Mereka tidak cukup bangga jika karyanya dibawakan orang, tetapi mereka juga
sudah berpikir tentang share benefit atas
karya mereka yang dibawakam oleh orang lain. Oleh sebab itu muncul ide-ide
untuk memproduksi karya-karya music mereka sendiri dengan kemajuan teknologi
sekarang, termasuk studio music dan rekaman.
Studio rekaman berubah menjadi Home Recording bahkan saat ini sudah mulai Mobile Recording dengan mengunakan Laptop yang bisa dibawa
kemana-mana dengan sistem. trakcing
hingga mixing. Banyak software yang
bisa diinstall mulai dari yang
puluhan juta hingga free. Para pemusik tentunya familiar dengan software
seperti Pro Tools, Cubase, Nuendo, Audacity, Wavelab, GarageBand, dan lain
sebagainya perangkat kerja Digital Audio Workstation (DAW). Program-program ini
termasuk user friendly bagi pemula
hingga professional dan menawarkan
berbagai jenis sound efek sebagai plug in
yang memberikan kesempatan besar untuk menghasilkan sebuah karya musik yang
diinginkan, dan tidak terikat lagi dengan ruang. Bahkan berbagai sampler music
ditawarkan memberikan kemudahan untuk membuat karya music tanpa mengundang para
pemain. Sebagai contoh untuk membuat suara drum
tidak lagi harus mendatangkan pemain drum dan perangkat drum dan segala
perkusinya memakan tempat dan jenis mikrofon merekamnya. Tapi unsur manusianya
tetap penting.
Seperti apa produksi Masyarakat Karo saat ini ? Jika kita
rajin melihat media social maka produksi karya musik Karo saat ini sangat
beragam. Artinya pelaku seni semakin menjamur, baik sebagai penyai, pemusik,
bahkan beberapa talenta selama ini yang tidak tersalur, misalnya berkaitan
dengan komedi dapat dilakukan dengan menggunakan era digital saat ini.

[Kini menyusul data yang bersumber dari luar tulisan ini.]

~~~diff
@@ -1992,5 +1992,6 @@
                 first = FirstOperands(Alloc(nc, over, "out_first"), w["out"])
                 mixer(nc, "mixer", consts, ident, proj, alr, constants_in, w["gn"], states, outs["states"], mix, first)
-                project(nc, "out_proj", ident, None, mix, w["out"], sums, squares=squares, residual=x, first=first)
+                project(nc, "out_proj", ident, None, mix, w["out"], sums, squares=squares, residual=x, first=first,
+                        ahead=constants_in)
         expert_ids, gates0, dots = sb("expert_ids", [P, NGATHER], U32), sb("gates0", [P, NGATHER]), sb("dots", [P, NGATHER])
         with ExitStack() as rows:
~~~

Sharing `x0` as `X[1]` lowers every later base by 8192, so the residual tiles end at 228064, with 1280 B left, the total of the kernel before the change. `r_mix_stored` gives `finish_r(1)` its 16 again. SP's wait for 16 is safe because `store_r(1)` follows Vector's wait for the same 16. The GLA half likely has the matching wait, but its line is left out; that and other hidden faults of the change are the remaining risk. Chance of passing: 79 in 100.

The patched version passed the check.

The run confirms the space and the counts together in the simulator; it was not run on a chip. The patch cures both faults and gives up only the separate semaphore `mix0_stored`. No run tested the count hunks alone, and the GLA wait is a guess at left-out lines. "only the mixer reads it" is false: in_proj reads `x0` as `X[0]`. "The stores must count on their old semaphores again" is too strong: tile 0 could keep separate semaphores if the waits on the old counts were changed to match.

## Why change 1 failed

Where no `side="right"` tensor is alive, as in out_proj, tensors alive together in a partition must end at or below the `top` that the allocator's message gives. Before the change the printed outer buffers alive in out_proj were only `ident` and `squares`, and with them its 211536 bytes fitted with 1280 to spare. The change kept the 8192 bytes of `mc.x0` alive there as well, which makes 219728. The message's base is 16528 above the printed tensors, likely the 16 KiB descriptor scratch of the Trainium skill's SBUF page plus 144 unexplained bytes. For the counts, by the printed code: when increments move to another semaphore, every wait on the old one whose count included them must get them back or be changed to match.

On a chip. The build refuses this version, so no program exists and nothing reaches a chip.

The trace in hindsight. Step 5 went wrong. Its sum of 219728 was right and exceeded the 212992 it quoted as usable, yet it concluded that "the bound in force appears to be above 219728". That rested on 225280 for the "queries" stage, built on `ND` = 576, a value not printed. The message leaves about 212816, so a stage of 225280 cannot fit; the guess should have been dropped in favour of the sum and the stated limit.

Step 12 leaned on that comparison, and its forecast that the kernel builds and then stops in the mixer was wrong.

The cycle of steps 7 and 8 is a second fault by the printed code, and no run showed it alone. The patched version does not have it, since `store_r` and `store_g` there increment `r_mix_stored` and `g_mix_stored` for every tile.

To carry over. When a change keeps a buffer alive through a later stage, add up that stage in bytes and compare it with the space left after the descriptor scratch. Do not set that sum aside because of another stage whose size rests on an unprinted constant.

Katakanlah beberapa lawakan khas Karo yang saat ini sanagat dikenal oleh public
seperti Mamak karo, Pa Cirla, Cot Dogol, dan sebagainya. Para pelaku seni semakin
banyak, dan para penikmatnya juga semakin banyak. Pasarlah yang kemudian
memberikan respon terhadap sebuah karya seni, meskipun tidak terlepas tetap
perlu juga pemasaran sebuah karya yang kreatif dan kualitas akan selalu jujur.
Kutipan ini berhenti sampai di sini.